Activity
Instruction for the entries that follow: retype exactly the lines from the line with "3 and a copy" to the line with "5. Are banks", both included, and omit all others.

Dataset excerpts
◇ ◇ ◇
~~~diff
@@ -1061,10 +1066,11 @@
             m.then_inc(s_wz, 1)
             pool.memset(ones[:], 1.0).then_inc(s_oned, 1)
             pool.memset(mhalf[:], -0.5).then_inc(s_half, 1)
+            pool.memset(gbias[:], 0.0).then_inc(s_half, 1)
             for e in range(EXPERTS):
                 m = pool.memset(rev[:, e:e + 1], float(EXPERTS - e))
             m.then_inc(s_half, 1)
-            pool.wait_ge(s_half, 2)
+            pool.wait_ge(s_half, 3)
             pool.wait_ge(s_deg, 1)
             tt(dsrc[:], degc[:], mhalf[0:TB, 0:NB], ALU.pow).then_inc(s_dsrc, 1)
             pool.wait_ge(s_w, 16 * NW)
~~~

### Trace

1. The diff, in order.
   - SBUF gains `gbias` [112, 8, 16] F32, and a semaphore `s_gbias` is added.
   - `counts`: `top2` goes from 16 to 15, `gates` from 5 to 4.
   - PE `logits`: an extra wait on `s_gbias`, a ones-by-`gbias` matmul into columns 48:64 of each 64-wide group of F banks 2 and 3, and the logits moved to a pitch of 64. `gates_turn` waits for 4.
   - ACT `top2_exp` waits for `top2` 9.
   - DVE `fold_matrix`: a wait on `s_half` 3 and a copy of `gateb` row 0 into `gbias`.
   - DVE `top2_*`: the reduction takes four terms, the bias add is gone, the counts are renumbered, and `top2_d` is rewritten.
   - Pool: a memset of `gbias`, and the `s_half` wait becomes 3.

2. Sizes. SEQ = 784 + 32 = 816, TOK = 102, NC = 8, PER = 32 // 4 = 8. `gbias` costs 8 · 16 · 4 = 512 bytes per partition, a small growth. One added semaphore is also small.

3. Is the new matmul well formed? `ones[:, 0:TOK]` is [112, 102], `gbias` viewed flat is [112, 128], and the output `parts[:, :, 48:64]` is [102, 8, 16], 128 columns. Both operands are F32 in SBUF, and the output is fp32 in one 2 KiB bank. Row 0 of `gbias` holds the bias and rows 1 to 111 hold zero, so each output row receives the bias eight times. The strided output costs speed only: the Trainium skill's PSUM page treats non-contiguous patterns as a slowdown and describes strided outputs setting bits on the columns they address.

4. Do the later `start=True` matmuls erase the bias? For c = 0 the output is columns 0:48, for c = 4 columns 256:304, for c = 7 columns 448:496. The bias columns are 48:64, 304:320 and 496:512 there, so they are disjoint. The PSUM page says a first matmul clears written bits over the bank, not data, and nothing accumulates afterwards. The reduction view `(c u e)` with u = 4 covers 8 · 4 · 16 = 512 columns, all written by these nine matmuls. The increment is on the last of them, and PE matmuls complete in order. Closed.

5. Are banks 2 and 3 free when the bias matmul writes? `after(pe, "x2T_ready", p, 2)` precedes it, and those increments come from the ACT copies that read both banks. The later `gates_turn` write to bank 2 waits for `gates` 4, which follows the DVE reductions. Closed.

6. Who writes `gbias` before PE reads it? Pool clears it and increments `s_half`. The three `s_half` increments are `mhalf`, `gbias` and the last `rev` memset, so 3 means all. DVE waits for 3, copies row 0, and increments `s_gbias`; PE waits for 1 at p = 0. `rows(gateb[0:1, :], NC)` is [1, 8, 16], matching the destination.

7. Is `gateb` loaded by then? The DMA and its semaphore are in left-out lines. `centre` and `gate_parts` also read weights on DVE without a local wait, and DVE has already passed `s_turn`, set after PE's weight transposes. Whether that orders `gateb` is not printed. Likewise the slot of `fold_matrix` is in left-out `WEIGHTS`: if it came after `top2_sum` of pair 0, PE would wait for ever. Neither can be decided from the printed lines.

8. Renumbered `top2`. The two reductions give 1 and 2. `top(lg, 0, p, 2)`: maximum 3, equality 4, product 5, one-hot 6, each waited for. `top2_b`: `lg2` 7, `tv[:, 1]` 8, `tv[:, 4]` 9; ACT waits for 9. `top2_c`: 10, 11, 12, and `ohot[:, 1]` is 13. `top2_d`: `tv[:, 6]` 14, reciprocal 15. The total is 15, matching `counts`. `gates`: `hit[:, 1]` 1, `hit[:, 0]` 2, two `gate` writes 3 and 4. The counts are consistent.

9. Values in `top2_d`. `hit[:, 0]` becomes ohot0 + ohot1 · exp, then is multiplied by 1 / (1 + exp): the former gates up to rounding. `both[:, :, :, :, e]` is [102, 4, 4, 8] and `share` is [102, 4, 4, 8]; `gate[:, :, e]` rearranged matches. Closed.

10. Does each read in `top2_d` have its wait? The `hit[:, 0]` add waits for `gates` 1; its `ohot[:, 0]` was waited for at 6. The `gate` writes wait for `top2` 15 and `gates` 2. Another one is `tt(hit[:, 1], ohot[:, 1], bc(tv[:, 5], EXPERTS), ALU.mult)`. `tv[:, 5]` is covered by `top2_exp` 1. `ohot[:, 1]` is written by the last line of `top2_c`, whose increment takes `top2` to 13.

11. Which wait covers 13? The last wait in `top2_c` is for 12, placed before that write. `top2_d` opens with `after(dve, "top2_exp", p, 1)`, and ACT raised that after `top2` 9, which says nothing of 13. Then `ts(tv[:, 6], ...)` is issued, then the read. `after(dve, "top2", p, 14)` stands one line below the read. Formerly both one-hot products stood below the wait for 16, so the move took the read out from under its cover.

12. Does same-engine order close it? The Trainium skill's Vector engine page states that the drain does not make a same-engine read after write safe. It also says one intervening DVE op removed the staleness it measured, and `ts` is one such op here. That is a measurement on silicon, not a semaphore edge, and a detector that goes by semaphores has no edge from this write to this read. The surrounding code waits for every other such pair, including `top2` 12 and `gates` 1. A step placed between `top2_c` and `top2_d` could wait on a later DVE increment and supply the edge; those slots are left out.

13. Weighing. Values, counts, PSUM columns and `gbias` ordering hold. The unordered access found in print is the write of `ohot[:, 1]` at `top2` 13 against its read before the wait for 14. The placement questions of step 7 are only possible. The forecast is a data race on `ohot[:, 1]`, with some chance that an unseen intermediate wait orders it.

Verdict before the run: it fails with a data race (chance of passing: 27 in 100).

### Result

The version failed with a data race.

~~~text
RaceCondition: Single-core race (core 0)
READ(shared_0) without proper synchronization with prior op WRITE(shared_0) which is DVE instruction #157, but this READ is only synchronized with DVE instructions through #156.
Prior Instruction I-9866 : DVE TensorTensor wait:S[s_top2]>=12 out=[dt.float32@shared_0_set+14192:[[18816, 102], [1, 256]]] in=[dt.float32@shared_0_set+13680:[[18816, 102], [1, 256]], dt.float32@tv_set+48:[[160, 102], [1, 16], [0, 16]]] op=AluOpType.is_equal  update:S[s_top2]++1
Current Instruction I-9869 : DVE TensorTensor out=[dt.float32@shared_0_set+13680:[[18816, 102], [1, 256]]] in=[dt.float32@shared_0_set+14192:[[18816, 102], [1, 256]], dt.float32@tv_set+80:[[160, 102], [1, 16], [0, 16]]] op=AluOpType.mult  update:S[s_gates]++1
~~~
◇ ◇ ◇
Answer box
   - DVE `fold_matrix`: a wait on `s_half` 3 and a copy of `gateb` row 0 into `gbias`.
   - DVE `top2_*`: the reduction takes four terms, the bias add is gone, the counts are renumbered, and `top2_d` is rewritten.
   - Pool: a memset of `gbias`, and the `s_half` wait becomes 3.

2. Sizes. SEQ = 784 + 32 = 816, TOK = 102, NC = 8, PER = 32 // 4 = 8. `gbias` costs 8 · 16 · 4 = 512 bytes per partition, a small growth. One added semaphore is also small.

3. Is the new matmul well formed? `ones[:, 0:TOK]` is [112, 102], `gbias` viewed flat is [112, 128], and the output `parts[:, :, 48:64]` is [102, 8, 16], 128 columns. Both operands are F32 in SBUF, and the output is fp32 in one 2 KiB bank. Row 0 of `gbias` holds the bias and rows 1 to 111 hold zero, so each output row receives the bias eight times. The strided output costs speed only: the Trainium skill's PSUM page treats non-contiguous patterns as a slowdown and describes strided outputs setting bits on the columns they address.

4. Do the later `start=True` matmuls erase the bias? For c = 0 the output is columns 0:48, for c = 4 columns 256:304, for c = 7 columns 448:496. The bias columns are 48:64, 304:320 and 496:512 there, so they are disjoint. The PSUM page says a first matmul clears written bits over the bank, not data, and nothing accumulates afterwards. The reduction view `(c u e)` with u = 4 covers 8 · 4 · 16 = 512 columns, all written by these nine matmuls. The increment is on the last of them, and PE matmuls complete in order. Closed.

5. Are banks 2 and 3 free when the bias matmul writes? `after(pe, "x2T_ready", p, 2)` precedes it, and those increments come from the ACT copies that read both banks. The later `gates_turn` write to bank 2 waits for `gates` 4, which follows the DVE reductions. Closed.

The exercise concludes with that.